Plutôt que de choisir un camp, la plupart des entraîneurs pragmatiques recommandent une approche par étapes :

  1. Construis d'abord le volume — augmente progressivement ton kilométrage hebdo jusqu'à un palier stable (au moins 4 à 8 semaines)
  2. Ajoute ensuite l'intensité — une séance de fractionné ou de seuil par semaine, ça suffit pour la plupart d'entre nous
  3. Calibre tes allures — utilise ta VMA ou ton seuil lactique comme repère pour ne pas courir en « zone grise »
  4. Surveille ta récup — ta fréquence cardiaque au repos, c'est un bon indicateur de fatigue accumulée
  5. Évalue régulièrement — un test ou une estimation de chrono tous les 6 à 8 semaines pour mesurer ta progression

Ce que j'en retiens : volume et intensité ne s'excluent pas — ils se dosent. Pour la majorité d'entre nous, la priorité reste le volume à basse intensité, avec un ajout ciblé de séances rapides. Copier un modèle d'élite sans en comprendre le contexte, c'est le meilleur moyen de stagner ou de se blesser.

Questions fréquentes

Vaut-il mieux courir plus ou courir plus vite ?
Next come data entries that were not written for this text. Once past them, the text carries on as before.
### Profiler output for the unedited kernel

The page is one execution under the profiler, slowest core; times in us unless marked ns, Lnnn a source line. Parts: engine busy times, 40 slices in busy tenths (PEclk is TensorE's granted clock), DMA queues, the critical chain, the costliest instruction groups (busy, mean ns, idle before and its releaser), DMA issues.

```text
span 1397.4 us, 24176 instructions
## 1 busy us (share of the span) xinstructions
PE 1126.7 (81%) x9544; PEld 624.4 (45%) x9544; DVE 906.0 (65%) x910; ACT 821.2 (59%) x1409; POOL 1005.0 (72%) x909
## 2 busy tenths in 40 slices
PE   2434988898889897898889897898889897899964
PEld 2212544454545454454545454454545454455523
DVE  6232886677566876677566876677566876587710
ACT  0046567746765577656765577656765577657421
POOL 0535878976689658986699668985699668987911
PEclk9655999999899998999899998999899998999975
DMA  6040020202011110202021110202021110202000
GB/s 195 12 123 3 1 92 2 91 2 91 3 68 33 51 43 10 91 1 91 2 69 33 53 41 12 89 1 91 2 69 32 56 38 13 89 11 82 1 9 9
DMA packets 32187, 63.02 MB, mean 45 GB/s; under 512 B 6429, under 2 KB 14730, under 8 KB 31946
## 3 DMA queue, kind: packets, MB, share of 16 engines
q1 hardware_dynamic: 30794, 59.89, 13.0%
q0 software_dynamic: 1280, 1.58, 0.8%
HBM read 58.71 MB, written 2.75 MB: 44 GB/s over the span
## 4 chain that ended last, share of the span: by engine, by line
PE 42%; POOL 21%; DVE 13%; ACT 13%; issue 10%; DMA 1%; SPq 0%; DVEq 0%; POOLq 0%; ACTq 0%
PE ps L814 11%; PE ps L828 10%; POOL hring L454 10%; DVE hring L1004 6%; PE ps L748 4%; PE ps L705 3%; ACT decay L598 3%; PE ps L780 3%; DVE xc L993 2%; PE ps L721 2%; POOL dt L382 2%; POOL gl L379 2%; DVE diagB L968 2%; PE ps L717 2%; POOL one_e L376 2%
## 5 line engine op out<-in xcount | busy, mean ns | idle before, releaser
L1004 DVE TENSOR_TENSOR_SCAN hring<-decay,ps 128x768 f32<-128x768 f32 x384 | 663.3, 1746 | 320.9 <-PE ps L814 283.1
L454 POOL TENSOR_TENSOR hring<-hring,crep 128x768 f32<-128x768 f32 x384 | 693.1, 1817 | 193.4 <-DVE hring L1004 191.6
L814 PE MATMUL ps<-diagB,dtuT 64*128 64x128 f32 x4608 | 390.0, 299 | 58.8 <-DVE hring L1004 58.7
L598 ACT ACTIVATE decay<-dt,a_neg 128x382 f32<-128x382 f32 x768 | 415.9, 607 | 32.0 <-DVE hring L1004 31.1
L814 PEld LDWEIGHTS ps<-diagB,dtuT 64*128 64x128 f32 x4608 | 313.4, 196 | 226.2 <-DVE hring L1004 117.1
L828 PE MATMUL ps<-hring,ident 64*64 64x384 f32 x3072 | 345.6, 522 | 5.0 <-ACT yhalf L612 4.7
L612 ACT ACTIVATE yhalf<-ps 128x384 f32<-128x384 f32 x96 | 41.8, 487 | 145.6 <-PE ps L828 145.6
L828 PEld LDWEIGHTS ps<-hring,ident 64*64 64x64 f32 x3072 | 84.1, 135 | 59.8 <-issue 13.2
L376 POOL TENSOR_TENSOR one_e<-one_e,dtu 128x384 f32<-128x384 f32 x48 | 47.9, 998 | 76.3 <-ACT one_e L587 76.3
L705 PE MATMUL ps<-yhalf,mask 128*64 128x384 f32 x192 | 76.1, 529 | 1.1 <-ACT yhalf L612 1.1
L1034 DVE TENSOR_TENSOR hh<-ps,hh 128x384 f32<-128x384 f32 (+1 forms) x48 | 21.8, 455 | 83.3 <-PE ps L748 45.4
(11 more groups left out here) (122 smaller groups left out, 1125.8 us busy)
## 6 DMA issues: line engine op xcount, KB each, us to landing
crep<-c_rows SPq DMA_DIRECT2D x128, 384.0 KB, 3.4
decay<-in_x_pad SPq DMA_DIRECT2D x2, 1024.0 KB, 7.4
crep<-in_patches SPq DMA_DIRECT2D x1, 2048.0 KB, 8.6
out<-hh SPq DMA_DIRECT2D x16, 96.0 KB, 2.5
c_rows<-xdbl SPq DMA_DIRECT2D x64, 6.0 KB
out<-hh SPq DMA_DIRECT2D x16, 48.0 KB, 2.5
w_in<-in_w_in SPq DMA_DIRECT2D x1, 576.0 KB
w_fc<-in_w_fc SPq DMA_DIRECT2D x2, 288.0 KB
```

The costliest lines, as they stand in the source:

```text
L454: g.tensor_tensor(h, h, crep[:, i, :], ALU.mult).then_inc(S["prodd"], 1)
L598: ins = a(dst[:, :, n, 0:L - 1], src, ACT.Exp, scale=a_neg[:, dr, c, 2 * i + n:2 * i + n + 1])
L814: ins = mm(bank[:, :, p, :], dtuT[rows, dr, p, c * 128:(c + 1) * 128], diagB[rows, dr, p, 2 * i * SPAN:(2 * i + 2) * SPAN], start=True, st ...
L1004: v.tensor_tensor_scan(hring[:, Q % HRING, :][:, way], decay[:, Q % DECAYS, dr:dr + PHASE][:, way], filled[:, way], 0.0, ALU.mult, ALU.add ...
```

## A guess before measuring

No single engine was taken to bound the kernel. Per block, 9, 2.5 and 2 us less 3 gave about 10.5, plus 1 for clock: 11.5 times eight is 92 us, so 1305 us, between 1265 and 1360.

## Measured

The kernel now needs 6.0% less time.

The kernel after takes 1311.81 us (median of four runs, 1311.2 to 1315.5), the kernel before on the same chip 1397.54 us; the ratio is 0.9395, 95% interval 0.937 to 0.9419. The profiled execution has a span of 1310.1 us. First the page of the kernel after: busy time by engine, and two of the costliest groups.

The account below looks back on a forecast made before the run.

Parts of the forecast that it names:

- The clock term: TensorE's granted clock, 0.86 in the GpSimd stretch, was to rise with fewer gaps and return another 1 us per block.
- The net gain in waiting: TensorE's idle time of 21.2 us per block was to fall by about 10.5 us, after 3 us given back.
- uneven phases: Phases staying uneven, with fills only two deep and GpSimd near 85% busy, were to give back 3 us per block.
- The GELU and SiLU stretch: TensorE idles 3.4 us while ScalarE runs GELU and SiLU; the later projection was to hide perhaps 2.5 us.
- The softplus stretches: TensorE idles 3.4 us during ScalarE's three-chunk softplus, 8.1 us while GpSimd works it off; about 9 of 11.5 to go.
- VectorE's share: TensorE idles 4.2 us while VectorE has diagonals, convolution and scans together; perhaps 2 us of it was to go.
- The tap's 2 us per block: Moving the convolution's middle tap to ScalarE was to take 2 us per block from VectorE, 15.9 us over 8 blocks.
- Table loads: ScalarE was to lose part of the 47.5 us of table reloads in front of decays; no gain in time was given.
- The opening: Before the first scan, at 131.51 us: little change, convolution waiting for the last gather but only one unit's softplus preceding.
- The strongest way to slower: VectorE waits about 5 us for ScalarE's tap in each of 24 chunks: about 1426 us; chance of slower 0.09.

Pour la plupart des amateurs, augmenter le volume à basse intensité est plus bénéfique et moins risqué. L'intensité doit être ajoutée progressivement une fois la base aérobie établie.

Qu'est-ce que l'approche norvégienne en double seuil ?

C'est un modèle d'entraînement popularisé par les frères Ingebrigtsen, avec deux séances au seuil lactique par semaine, combinées à un volume élevé en endurance fondamentale.

Combien de kilomètres par semaine pour un amateur ?

Cela dépend de l'objectif : 30-40 km/semaine suffisent pour un 10 km, 50-70 km pour un semi-marathon, et 60-90+ km pour un marathon.